What is one of the first things that prisoners do when they are incarcerated? Famously, they try to keep track of time, marking days and weeks and months on the wall. Somehow, in some way, people recognize that when we lose track of time, we also lose track of ourselves, perhaps in some fundamental way.

Slavery is similar.

Frederick Douglass wrote in his 1845 Narrative:

I have no accurate knowledge of my ageBy far the larger part of the slaves know as little of their ages as horses know of theirs […] I do not remember to have ever met a slave who could tell of his birthday.

Psychological research on captivity (e.g., in extreme confinement or modern trafficking) shows that losing track of time leads to disorientation, helplessness, and erosion of self-concept — the mind struggles to maintain a stable “I” without external anchors.

Does this explain why the first commandment specific to the Jewish people was: “This shall be the First Month?”  That the very first step in coming out of a slave mentality is to start to appreciate not just where we are, but when we are?

After all, is not a person who is unaware of time essentially stuck, without progression or personal trajectory?

Doesn’t this reflect the rest of the buildup to the Exodus, the verses telling us how to tell the story in each generation, how to understand what happens to us?

Thou mayst tell in the ears of thy son, and of thy son’s son, what things I have done in Egypt, and my signs which I have done among them; that you may know that I am the Lord. (E. 10:2)

Every story requires a timeline, does it not?

Isn’t this really a major part of coming out of Egypt, culminating in the offering of the bikkurim, the First Fruits, when the offeror tells the story of where he came from and where he is, and where he is going?

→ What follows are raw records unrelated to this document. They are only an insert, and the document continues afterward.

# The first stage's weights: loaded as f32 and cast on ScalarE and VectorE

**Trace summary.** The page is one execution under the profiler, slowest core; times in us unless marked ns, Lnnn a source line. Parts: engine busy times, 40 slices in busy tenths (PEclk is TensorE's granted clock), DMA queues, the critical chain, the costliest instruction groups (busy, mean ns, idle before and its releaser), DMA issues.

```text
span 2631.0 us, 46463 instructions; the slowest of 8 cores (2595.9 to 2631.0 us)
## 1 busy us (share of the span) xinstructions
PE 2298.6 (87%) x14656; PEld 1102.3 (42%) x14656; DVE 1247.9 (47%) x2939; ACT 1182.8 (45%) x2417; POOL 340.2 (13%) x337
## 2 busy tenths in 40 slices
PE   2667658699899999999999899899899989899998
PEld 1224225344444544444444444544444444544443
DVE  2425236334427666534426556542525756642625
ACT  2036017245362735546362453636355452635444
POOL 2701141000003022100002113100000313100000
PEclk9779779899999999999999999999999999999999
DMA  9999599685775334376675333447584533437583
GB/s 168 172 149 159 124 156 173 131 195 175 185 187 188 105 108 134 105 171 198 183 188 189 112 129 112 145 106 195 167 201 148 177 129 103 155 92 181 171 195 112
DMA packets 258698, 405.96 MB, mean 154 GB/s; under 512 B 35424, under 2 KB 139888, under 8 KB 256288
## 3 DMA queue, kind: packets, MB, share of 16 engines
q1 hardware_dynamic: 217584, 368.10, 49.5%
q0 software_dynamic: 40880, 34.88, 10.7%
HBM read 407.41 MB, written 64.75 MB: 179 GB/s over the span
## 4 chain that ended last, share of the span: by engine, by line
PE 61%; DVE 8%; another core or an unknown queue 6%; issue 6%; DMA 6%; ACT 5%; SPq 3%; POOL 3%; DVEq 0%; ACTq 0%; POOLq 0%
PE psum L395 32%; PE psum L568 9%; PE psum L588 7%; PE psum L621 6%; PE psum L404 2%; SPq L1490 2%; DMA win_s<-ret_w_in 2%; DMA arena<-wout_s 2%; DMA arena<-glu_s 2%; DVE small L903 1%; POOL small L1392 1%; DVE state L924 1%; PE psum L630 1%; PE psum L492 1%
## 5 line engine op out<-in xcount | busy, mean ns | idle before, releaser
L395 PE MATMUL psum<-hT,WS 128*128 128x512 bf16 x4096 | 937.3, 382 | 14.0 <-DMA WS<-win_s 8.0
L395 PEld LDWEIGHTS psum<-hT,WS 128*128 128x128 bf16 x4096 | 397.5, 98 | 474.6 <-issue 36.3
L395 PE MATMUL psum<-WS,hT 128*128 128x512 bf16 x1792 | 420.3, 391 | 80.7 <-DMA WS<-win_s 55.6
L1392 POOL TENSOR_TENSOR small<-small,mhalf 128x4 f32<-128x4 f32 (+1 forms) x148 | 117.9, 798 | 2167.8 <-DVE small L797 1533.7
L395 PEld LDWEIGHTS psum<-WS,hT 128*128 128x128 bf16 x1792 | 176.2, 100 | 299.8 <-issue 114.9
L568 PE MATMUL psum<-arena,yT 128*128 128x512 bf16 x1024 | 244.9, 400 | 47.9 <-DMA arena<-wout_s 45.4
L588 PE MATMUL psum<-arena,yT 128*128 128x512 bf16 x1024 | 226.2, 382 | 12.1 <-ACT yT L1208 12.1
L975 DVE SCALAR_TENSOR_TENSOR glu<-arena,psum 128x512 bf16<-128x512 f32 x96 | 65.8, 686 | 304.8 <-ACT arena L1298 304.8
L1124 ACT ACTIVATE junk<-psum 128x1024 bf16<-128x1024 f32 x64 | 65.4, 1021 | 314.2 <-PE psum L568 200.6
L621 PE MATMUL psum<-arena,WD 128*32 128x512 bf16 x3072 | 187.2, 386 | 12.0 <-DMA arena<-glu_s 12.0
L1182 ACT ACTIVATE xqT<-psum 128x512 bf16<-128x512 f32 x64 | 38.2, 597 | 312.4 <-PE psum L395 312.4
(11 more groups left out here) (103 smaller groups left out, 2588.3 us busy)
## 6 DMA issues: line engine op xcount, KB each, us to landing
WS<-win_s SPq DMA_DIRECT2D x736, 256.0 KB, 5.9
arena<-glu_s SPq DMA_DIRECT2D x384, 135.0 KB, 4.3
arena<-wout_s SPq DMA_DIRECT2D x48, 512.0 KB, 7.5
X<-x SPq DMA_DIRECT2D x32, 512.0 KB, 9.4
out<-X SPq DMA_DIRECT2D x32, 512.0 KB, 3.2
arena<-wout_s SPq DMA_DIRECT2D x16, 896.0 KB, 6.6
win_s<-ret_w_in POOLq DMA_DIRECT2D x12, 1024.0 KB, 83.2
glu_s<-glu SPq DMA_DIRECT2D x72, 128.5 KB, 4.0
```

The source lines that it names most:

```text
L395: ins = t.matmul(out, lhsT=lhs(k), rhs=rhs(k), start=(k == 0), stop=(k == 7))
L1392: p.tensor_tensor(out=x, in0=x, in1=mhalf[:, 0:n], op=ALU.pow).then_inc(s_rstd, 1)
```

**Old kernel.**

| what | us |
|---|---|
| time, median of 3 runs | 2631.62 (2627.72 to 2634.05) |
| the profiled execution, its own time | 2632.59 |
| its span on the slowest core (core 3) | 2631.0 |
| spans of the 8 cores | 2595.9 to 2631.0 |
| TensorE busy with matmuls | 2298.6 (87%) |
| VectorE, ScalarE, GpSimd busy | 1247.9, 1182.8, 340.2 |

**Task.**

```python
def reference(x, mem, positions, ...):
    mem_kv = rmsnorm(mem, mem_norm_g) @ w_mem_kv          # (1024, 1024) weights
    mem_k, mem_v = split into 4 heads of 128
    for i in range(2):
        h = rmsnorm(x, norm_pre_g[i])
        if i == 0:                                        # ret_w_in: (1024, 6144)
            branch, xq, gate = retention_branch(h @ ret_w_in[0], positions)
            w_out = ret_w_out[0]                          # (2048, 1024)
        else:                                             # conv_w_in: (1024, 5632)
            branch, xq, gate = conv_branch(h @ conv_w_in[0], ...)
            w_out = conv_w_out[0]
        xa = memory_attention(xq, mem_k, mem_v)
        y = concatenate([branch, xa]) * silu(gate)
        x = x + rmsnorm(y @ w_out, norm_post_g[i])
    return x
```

Doesn’t it all tie together? That building a people with a personal and global mission requires, first and foremost, a keen sense of time?

After all, is not individual and communal human identity fundamentally tied to a sense of continuity — a coherent story of “who I was, who I am, and who I might become?

Is this not one of the basic building blocks of each person and the Jewish people as a whole?

Comments are welcome!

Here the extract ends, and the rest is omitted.